In recent weeks, Central Intelligence Agency (CIA) director Porter Goss visited Turkey and briefed a number of other states in Iran’s neighborhood on U.S. plans for attacking Iran. Israel has already declared that Iran’s nuclear program “can be destroyed.” And Likud Party leader Benjamin Netanyahu has nostalgically invoked Israel’s 1981 attack on Iraq’s experimental nuclear reactor under construction.

A number of U.S. doctrinal pronouncements, and reports about a recently approved U.S. “global strike plan,” with a nuclear option, suggest that a preemptive American strike on Iran’s nuclear facilities, either unilateral or jointly with Israel, cannot be ruled out.

A former Indian intelligence officer, Vikram Sood, believes that such an attack might use nuclear weapons. “A conventional attack on Iran would be expensive and not quite cost-effective. It would allow Iranian retaliation.” To preempt retaliation, the U.S. might use tactical nuclear weapons against Iran’s underground facilities.

“The tragedy unfolding,” says Sood, “is that if the U.S. believes that its adversary possesses or has the intention to possess WMD, then it is justified to consider this a threat to itself and to U.S. forces in the region. It must, therefore, act preemptively. The fear also is that, unlike in the case of Iraq, when considerable time was spent in building the case, this time the attack will be sudden and actual justifications will be given later.”

Any such attack would break the 60-year-old, very welcome taboo against the use of nuclear weapons – with extraordinarily negative consequences for global peace and security. It could also unleash violence on an unprecedented scale in the Middle East and chaos in other disturbed parts of the world.

Such a dreadful outcome can only be prevented if the West moves away from coercive diplomacy to isolate Iran and opens serious talks with it, and if the nuclear-weapon states rethink their own policies. These are based on total hypocrisy.

Today, as the West accuses Iran of nursing nuclear ambitions, it has itself no intention of reducing nuclear arms. The U.S. has embarked on a plan to expand its nuclear capability both upwards, through “Star Wars,” and downwards, through bunker-buster bombs. Similarly, Britain has announced a $40 billion replacement project for the Trident missile.

Smaller nuclear states such Israel, India, and Pakistan have also set negative examples.

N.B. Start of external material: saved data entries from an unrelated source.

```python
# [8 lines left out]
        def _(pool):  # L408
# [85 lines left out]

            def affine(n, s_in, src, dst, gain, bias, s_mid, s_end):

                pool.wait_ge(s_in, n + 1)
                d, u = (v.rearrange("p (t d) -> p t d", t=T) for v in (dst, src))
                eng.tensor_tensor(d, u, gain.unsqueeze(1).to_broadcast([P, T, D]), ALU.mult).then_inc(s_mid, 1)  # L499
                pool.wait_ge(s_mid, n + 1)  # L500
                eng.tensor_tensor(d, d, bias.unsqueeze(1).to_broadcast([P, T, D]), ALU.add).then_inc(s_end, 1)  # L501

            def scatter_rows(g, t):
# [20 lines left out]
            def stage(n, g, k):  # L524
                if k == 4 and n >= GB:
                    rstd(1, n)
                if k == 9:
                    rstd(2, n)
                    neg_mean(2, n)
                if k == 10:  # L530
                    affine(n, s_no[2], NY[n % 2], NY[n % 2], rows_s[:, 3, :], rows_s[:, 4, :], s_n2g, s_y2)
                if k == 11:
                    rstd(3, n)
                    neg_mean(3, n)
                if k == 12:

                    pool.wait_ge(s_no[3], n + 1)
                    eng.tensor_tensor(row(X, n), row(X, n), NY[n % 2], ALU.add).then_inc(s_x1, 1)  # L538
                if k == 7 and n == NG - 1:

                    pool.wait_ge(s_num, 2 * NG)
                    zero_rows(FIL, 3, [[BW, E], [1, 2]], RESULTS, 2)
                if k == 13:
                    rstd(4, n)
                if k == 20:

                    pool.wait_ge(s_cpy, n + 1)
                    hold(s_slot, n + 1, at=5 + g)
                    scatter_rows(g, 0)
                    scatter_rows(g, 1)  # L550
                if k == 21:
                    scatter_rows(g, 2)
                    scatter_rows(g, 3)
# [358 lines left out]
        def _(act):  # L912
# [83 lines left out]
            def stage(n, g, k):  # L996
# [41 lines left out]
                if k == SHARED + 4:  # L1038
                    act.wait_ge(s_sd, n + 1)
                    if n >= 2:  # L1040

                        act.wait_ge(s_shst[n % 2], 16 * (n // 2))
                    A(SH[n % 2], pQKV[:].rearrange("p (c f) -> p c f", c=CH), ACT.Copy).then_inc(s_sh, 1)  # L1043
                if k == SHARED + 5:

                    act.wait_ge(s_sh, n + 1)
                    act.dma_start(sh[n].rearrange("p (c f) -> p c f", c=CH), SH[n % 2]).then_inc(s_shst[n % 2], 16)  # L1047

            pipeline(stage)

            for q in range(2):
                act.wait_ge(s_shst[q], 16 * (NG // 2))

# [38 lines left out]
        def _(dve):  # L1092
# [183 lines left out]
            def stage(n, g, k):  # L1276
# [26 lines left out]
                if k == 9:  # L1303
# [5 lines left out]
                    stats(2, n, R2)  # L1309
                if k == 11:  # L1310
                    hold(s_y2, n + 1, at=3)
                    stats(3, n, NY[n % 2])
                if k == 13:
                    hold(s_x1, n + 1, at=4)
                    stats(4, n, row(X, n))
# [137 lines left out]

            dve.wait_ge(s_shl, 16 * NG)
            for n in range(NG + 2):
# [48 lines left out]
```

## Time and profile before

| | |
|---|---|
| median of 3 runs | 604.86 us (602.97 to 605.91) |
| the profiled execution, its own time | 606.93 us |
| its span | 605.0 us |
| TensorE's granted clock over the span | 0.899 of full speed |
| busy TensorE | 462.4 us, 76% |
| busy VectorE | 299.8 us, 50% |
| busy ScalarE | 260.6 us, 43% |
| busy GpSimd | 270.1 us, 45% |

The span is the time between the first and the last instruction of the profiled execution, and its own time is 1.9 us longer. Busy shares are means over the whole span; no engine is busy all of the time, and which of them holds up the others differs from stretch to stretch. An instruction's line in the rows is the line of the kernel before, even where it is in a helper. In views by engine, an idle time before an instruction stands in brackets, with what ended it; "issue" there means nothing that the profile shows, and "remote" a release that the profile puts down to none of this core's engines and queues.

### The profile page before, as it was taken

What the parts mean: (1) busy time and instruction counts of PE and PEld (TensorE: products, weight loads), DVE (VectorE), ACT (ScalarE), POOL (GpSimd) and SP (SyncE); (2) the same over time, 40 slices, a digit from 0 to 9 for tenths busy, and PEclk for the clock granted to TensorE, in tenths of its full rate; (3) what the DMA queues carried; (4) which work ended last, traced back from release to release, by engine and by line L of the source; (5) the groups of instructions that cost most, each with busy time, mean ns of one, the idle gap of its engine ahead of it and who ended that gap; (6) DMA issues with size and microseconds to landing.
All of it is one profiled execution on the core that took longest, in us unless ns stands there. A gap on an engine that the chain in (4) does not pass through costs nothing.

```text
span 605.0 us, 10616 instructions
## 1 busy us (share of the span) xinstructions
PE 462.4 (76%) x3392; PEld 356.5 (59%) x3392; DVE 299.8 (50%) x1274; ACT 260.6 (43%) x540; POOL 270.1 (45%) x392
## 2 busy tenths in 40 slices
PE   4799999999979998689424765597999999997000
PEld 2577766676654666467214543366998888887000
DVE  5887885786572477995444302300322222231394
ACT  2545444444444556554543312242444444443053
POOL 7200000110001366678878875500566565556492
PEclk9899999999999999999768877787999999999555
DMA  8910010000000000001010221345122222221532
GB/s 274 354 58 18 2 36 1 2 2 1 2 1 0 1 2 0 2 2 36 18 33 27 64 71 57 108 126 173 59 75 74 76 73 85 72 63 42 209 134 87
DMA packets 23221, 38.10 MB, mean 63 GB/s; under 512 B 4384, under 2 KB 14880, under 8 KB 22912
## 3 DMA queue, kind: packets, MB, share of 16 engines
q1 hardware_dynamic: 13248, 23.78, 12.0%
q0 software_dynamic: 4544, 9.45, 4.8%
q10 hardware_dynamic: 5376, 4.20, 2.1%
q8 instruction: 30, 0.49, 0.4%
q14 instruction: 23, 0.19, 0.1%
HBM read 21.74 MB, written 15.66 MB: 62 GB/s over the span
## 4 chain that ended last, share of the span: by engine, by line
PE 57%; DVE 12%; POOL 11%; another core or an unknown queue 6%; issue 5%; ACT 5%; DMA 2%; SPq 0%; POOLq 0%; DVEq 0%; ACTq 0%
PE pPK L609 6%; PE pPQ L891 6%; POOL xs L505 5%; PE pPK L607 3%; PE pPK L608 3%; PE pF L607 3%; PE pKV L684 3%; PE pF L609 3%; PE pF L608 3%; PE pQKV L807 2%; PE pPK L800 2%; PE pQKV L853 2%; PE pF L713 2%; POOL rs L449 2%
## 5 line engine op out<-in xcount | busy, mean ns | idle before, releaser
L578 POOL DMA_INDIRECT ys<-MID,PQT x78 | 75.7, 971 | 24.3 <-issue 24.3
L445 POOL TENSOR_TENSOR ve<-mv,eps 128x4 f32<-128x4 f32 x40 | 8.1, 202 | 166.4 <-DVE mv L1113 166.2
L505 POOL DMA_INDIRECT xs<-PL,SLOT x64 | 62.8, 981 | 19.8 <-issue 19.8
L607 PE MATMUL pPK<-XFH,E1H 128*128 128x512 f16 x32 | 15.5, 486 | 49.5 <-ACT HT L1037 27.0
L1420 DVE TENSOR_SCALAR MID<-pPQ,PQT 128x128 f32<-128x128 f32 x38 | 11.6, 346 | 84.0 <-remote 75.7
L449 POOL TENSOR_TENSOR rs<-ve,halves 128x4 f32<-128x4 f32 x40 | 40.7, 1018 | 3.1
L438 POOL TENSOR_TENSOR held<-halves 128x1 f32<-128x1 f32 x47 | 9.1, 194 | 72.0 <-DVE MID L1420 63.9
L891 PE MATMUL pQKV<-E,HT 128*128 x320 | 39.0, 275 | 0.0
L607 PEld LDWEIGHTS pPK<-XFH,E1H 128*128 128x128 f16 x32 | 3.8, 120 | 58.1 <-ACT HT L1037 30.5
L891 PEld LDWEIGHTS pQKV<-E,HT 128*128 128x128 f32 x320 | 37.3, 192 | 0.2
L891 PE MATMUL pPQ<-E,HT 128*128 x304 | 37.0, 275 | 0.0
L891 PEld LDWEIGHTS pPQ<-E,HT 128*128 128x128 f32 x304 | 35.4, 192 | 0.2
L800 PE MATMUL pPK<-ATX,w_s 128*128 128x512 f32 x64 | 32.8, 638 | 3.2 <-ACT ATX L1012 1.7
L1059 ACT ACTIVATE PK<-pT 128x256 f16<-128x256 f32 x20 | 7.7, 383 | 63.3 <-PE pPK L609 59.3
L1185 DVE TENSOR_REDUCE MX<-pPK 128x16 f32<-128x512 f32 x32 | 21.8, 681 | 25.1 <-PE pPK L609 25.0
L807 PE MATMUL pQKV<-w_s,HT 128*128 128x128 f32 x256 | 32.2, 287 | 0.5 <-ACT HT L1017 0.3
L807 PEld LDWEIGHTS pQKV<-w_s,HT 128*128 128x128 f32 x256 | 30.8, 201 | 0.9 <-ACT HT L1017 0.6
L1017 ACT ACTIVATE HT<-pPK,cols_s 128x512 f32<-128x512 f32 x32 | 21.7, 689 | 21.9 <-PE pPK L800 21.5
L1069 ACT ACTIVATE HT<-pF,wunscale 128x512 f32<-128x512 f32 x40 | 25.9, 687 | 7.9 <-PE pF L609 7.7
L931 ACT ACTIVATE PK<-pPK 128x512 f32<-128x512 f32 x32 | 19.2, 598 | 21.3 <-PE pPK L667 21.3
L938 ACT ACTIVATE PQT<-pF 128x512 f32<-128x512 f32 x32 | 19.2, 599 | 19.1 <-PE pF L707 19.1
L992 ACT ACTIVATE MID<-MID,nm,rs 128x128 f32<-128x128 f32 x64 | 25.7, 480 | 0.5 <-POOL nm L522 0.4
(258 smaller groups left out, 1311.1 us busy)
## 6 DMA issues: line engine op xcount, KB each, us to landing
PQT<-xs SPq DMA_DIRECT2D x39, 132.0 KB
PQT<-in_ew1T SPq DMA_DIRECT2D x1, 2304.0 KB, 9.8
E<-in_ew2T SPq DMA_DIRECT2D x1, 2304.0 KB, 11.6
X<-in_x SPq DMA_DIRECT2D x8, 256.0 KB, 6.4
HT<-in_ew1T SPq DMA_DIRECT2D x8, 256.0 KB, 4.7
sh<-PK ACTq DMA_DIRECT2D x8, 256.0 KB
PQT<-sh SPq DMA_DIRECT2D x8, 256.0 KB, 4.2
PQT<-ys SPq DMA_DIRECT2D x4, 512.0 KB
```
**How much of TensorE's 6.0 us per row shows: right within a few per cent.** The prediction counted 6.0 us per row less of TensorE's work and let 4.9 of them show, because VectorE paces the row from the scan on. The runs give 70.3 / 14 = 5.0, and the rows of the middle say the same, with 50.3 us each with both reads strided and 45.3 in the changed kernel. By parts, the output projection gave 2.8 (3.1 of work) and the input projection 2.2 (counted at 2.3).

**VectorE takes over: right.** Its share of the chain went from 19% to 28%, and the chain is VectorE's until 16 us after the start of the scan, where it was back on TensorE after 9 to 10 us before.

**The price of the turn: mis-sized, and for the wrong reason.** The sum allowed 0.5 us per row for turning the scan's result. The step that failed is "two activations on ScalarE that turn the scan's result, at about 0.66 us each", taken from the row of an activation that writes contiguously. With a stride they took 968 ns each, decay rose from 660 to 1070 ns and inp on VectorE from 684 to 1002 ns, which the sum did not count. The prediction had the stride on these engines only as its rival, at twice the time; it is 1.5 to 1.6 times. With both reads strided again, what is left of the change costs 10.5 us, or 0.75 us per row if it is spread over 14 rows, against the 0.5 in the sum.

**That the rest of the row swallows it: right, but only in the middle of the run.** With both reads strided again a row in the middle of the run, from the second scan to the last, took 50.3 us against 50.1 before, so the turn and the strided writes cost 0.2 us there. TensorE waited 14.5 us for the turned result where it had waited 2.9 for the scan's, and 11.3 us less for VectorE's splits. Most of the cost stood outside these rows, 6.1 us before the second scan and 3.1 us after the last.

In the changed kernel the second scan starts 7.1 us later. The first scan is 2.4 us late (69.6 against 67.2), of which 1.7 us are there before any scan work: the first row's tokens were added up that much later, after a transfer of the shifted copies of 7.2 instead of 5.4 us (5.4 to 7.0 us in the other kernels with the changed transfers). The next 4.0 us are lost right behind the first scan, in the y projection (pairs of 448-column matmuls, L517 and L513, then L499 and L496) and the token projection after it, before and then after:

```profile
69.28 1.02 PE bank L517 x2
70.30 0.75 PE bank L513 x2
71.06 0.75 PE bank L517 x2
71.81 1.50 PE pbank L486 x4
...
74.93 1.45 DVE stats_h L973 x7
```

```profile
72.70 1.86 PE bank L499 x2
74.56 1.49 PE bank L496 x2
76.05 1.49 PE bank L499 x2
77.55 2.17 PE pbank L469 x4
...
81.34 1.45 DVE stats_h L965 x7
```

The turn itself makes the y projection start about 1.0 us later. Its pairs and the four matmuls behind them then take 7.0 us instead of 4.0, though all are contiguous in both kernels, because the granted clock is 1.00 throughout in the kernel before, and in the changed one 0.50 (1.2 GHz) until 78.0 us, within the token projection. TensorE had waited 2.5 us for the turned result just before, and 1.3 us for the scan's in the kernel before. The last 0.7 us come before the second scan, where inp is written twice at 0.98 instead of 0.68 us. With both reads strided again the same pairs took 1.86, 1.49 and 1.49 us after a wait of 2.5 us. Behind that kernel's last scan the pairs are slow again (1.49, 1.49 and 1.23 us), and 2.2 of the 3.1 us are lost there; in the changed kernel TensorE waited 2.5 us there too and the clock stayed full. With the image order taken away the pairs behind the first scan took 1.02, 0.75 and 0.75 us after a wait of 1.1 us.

If Iran is to be dissuaded from its nuclear pursuits, all these countries must lead by example– by taking concrete, measurable steps toward nuclear-arms reduction and disarmament. If they do not, the situation could rapidly spin out of control.

(Inter Press Service)

Author: Praful Bidwai

Praful Bidwai is a New Delhi-based political analyst and peace activist, a columnist with twenty-five Indian newspapers and co-author (with Achin Vanaik) of New Nukes: India, Pakistan and Global Nuclear Disarmament. He shared the International Peace Bureau's Sean MacBride International Peace Prize for 2000 with Vanaik.